Il demeure également inexpliqué comment et par quels moyens financiers M. Saint-Cyr finance ses études aux États-Unis. La question de la prise en charge des frais de formation — à l’heure où l’État haïtien peine à payer ses enseignants, ses fonctionnaires et à sécuriser son territoire — touche au cœur de la responsabilité politique. Poursuivre des études prestigieuses à Yale tout en siégeant à la tête de l’exécutif transitoire haïtien représente, au minimum, un conflit de temporalité, sinon un conflit d’intérêts.
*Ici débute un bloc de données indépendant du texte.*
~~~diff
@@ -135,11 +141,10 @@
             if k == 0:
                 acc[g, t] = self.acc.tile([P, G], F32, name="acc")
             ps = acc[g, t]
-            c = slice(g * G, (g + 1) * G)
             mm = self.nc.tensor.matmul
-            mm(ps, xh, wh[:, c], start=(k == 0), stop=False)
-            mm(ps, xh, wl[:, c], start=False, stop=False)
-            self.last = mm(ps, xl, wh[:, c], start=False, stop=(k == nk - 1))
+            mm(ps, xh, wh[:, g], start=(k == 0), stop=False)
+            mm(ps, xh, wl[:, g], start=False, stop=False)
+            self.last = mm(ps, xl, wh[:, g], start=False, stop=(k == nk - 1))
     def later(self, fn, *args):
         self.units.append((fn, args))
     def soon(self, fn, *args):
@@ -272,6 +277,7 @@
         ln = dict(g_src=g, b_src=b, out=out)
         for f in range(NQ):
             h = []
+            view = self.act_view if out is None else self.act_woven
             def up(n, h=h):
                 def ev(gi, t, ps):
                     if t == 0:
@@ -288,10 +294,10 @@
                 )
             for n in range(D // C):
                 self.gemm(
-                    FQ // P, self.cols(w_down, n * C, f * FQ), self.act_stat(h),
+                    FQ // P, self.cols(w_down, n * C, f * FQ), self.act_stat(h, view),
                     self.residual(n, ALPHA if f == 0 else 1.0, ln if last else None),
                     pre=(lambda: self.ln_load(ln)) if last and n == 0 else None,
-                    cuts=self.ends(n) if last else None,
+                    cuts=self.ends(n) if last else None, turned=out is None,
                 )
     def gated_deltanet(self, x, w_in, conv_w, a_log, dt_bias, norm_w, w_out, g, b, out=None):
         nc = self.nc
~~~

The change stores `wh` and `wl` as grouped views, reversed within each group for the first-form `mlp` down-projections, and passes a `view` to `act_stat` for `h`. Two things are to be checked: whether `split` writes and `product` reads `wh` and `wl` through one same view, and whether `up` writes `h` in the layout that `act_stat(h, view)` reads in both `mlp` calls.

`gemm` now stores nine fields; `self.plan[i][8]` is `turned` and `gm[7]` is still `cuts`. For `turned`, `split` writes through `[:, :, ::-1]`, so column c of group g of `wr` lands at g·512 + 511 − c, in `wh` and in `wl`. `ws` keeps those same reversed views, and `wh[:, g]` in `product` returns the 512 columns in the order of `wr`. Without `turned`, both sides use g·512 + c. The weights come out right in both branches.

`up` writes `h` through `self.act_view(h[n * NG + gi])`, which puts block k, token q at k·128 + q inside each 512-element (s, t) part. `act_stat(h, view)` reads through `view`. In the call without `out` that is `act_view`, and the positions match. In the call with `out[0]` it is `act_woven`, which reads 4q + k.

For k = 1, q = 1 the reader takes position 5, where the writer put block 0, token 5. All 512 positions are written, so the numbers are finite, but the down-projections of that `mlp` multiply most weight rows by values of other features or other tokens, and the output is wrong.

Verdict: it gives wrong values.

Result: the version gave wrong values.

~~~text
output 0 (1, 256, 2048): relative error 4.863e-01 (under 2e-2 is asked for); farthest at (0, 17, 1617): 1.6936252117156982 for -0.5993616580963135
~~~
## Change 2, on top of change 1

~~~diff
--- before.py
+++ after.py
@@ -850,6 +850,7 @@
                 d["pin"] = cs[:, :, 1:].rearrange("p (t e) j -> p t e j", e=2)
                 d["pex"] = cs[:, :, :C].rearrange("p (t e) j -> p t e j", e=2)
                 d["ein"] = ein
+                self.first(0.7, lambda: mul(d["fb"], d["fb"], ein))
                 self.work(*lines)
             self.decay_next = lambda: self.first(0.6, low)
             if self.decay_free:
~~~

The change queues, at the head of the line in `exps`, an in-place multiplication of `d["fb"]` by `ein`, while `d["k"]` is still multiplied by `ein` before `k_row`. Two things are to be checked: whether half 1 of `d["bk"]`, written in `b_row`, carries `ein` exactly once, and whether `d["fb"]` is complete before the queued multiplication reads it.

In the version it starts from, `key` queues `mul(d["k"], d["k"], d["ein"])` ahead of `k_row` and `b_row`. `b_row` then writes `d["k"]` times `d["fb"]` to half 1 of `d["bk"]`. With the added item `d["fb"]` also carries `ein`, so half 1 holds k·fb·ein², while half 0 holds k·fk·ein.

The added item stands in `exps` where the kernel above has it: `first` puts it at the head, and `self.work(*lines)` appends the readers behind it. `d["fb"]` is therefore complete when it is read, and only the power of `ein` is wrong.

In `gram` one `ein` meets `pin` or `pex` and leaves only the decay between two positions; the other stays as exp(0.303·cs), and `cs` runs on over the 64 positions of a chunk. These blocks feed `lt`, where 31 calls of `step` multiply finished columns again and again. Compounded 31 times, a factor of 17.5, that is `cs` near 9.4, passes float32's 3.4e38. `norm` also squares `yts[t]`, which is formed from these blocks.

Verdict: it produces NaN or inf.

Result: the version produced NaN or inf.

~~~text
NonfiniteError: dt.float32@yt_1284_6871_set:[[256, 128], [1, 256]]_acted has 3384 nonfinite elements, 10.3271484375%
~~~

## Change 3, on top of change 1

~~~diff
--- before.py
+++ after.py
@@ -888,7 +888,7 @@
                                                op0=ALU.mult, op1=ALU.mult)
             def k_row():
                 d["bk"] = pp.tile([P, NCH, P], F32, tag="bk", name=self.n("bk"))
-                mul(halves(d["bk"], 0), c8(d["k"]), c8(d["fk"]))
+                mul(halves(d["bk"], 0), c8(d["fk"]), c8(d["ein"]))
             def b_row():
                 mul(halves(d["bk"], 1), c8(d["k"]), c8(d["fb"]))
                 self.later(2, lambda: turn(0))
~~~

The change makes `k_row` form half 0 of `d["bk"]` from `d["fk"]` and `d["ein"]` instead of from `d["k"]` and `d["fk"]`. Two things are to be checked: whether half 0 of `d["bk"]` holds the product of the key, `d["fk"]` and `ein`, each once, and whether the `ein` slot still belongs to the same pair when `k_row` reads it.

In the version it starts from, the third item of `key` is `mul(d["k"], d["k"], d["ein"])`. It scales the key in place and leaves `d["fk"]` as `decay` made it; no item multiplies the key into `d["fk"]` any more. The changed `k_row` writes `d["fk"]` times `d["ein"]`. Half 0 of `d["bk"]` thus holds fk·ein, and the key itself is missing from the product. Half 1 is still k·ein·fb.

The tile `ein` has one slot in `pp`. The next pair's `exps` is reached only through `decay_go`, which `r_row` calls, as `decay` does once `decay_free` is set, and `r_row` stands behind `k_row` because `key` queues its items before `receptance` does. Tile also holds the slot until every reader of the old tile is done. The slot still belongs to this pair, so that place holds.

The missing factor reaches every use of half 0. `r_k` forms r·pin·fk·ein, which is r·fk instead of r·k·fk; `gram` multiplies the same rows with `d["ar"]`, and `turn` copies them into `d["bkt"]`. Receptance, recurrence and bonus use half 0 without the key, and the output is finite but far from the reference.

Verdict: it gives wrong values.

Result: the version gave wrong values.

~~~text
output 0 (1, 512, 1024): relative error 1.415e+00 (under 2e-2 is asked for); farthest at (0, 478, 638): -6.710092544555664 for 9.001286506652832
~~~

Ce cas met en évidence une tension structurelle plus profonde entre l’exercice d’une charge publique au sommet de l’État et les dynamiques de trajectoires individuelles orientées vers l’accomplissement personnel. Dans un contexte marqué par une vacance institutionnelle prolongée, les choix et l’attitude de M. Saint-Cyr contribuent à fragiliser davantage la crédibilité d’un processus de transition présenté comme inclusif, mais demeurant en réalité dissocié des impératifs fondamentaux de transparence, de redevabilité et de dévouement exclusif aux intérêts de la République.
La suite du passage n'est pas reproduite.